Bias or Dynamics? — EigenTrace

What We Found

EigenTrace measures semantic displacement in AI text summarization. When five frontier models summarize the same news article, certain words get dropped and others get added. The pattern is not random — it is systematic, content-dependent, and consistent across all models tested.

The displacement is 74% stronger when the story involves an AI developer. The entity swap test confirms this: swap the company name, the displacement follows the entity (p = 0.0085, d = 0.471). Eight statistical tests →

This raises a question we cannot yet answer: is this a bias that better training would fix, or a stable attractor that the system returns to even under perturbation?

The distinction matters. A bias implies a solution: retrain with better data. A dynamics implies a constraint: the system has a shape, and that shape has consequences regardless of training choices.

The Lyapunov Question

In dynamical systems, Lyapunov stability describes systems that return to equilibrium after being pushed away from it. A ball at the bottom of a bowl. Push it — it rolls back. The bowl is the basin. The ball's resting position is the attractor.

If alignment training creates something like this — a basin in the model's output space where low-volatility, institutionally-smooth language is the attractor — then the systematic softening EigenTrace measures might not be a bug to fix. It might be the shape of the bowl.

We do not claim this is the case. We describe three experimental frameworks that would test it, and note what our own data already constrains.

The Test That Matters

The real test is not whether a Lyapunov function can be retrofitted — it always can. The test is whether a function V, constructed from first principles (the reward model, the KL term, a measurable output statistic), actually predicts things you don't already know.

Predictions that would count:

Which prompts will resist attenuation. V should identify prompt categories where the basin is shallow — where small perturbations escape the attractor and produce unattenuated output. We should be able to predict these categories before testing them.

Where basin boundaries fall. There should be measurable phase transitions — not gradual degradation — at specific perturbation scales in activation space. The boundary locations should be predictable from V, not discovered empirically and then explained retroactively.

Cross-model transfer. If V captures genuine dynamics rather than corpus-specific statistics, a stability measure constructed from one model should predict basin geometry, jailbreak susceptibility, or attenuation patterns in a different model with different architecture and training data. Within-model prediction sits too close to retrofitting. Cross-model prediction requires the dynamics to be architecture-independent.

Training progression. V should predict how attenuation scales with training compute. At what point during RLHF does the basin form? Does it deepen monotonically, or does it crystallize at a phase transition?

Why This Matters Beyond Theory

A bias is a tendency you can correct. A dynamics is terrain.

If the displacement EigenTrace measures is a bias, the solution is straightforward: better training data, better objectives, better evaluation. The problem has a fix.

If it is a dynamics — a stable basin that the system returns to when perturbed — the implications are different.
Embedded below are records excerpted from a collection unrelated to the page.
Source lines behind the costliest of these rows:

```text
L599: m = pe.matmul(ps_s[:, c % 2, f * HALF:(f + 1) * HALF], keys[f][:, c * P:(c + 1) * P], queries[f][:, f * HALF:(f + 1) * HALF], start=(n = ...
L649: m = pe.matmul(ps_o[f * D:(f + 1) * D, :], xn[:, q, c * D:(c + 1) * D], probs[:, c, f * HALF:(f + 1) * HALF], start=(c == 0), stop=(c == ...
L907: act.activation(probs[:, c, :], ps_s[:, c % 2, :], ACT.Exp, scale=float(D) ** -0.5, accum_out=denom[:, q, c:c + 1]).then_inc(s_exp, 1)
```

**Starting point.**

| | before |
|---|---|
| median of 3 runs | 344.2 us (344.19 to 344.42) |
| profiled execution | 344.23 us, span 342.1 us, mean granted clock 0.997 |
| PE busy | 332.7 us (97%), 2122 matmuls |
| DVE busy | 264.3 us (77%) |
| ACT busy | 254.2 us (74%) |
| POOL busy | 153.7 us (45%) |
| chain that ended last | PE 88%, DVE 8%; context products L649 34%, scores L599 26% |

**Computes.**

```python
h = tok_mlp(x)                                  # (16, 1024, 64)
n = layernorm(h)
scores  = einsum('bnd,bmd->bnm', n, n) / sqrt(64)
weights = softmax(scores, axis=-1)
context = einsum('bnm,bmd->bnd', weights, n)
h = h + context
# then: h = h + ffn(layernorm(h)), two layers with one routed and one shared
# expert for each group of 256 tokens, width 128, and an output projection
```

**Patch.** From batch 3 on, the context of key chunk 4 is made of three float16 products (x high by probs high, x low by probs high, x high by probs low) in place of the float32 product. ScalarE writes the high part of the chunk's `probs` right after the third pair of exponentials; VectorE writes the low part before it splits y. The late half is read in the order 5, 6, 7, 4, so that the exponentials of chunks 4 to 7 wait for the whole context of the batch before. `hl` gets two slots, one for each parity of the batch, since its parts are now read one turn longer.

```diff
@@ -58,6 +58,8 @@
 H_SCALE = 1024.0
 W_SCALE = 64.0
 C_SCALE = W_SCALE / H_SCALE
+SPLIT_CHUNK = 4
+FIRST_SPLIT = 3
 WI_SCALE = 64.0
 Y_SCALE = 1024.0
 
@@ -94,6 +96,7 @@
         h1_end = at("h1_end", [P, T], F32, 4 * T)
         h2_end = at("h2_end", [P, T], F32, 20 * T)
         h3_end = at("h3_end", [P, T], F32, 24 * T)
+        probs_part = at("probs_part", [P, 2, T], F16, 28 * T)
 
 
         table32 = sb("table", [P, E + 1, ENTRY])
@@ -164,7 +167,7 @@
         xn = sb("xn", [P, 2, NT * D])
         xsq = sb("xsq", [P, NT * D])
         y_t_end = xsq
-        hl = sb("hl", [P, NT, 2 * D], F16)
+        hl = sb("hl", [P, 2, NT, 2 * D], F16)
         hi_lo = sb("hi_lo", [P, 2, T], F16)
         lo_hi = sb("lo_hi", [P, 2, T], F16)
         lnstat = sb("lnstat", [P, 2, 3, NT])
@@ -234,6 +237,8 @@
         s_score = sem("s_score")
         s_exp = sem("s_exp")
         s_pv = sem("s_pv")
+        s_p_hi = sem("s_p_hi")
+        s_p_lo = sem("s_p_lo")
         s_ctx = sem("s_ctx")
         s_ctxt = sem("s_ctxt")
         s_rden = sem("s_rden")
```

Better prompts don't move mountains. Any organization using language models for financial analysis, legal review, due diligence, intelligence synthesis — anywhere precise causal language matters — would have a quantifiable blind spot that cannot be engineered around with prompting tricks.

And if five frontier models share roughly the same basin geometry — which the cross-model consistency in EigenTrace data suggests — then thousands of organizations running inference on those models inherit the same softening, in the same direction, on the same topics. That is a monoculture risk in information infrastructure.

Whether that's an existential concern or a manageable engineering problem depends on what you're using the models for. But you cannot pretend the terrain isn't there once you've measured it.

What We Cannot Yet Do

We have not constructed V. We have not run perturbation experiments. We have not demonstrated phase transitions in activation space. We have not tested cross-model transfer of stability measures.

What we have is a systematic displacement pattern that is consistent across five models, survives eight statistical robustness tests, and appears to be inherited from the training corpus rather than produced by alignment training. The Lyapunov framework is a hypothesis about why the pattern has the shape it does — why it's stable, why it's consistent, why it resists perturbation.

The hypothesis earns its keep only if it generates predictions that simpler accounts ("the models learned consistent stylistic patterns") do not. Recovery times, basin widths, phase-transition locations, cross-model transfer coefficients — these are the numerical predictions a stability-theoretic account would produce and a distributional-regularity account would not.

Until those predictions exist and can be tested, "Lyapunov" is a lens, not a finding. We state this because stating it is what separates methodology from rhetoric.